On the topic of immigration, Coelho said his grandfather was an illegal immigrant who stowed away on a boat.“(The United States) is the only country in the world where people are fighting and dying to get in,” he said. He also told a story about the Hmong forces that helped U.S. troops during the Vietnam conflict. Many moved to the United States once the U.S. occupation in Vietnam ended. Coelho recalled later meeting with a mayor of Merced, who described the problems he’d had with the Hmong immigrants who came to live in his city. The cultural divide between the recent arrivals and some longtime Merced residents had led to unfair judgments of the newcomers. He went around the room and told the people of Merced that he was surprised to see them there, because he remembered how upset each of their predecessors had been when their communities were degraded — be they Italian, Dominican or black.

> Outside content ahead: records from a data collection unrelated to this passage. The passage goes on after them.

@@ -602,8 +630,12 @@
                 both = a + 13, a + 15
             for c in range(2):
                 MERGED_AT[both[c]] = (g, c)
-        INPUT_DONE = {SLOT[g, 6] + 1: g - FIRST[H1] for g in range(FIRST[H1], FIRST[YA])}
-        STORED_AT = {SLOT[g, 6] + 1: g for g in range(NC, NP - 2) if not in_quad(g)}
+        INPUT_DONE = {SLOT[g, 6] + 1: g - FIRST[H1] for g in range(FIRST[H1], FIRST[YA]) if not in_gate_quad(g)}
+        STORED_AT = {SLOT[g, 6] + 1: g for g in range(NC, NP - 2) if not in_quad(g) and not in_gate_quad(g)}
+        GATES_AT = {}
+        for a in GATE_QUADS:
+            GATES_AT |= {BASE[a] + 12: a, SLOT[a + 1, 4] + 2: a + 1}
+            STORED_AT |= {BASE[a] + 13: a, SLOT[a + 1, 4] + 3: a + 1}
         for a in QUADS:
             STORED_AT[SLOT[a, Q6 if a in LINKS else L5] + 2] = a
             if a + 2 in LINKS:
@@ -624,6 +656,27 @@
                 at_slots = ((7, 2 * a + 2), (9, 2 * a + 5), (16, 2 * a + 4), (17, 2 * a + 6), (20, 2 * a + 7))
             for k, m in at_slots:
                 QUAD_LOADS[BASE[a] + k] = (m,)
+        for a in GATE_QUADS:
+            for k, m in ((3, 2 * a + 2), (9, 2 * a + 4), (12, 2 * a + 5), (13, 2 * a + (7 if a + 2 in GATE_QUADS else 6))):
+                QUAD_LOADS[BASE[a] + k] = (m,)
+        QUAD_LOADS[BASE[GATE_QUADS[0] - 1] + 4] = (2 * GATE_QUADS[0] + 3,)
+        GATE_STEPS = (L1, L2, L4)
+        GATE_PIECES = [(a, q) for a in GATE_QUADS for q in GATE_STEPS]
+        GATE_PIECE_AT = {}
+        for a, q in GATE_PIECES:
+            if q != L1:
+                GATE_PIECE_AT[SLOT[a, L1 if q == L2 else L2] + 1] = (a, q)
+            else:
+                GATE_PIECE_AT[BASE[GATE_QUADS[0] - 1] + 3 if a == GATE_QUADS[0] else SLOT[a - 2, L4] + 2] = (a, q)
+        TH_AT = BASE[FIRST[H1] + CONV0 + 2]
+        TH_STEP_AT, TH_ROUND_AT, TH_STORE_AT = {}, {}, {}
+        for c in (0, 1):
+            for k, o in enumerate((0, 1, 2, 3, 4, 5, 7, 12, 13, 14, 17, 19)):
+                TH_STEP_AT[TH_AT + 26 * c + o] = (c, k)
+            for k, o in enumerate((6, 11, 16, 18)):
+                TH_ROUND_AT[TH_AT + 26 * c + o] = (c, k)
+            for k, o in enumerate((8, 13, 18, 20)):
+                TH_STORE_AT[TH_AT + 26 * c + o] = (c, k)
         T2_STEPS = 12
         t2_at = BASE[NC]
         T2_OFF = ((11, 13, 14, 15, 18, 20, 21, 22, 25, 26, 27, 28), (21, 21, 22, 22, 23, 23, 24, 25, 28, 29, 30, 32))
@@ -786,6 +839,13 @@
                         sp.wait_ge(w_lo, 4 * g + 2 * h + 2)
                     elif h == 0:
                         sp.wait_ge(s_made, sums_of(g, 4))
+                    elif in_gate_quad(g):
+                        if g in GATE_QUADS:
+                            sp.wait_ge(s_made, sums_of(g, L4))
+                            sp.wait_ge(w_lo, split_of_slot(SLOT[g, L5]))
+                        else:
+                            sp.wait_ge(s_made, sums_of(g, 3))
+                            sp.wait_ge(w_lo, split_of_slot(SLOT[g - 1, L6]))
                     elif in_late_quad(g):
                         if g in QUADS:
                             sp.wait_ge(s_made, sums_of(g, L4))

Locally, the organizers of Wednesday’s event hoped it would generate funds to help in the Central Valley. Neil Hudson, president of the Central Valley Democratic Club, said his party is interested in improving health care and public education, conserving farmland, stopping global warming and reducing oil consumption. The money raised at the event will go to the Central Valley Democratic Club, but it was the Democratic Westside Committee that spearheaded the evening. Patterson resident and Westside Committee member Gordon Barbosa said his organization hoped to raise at least $3,000 from the event. “Our goal is to get Democrats elected, but also to create more harmony between both parties,” he said.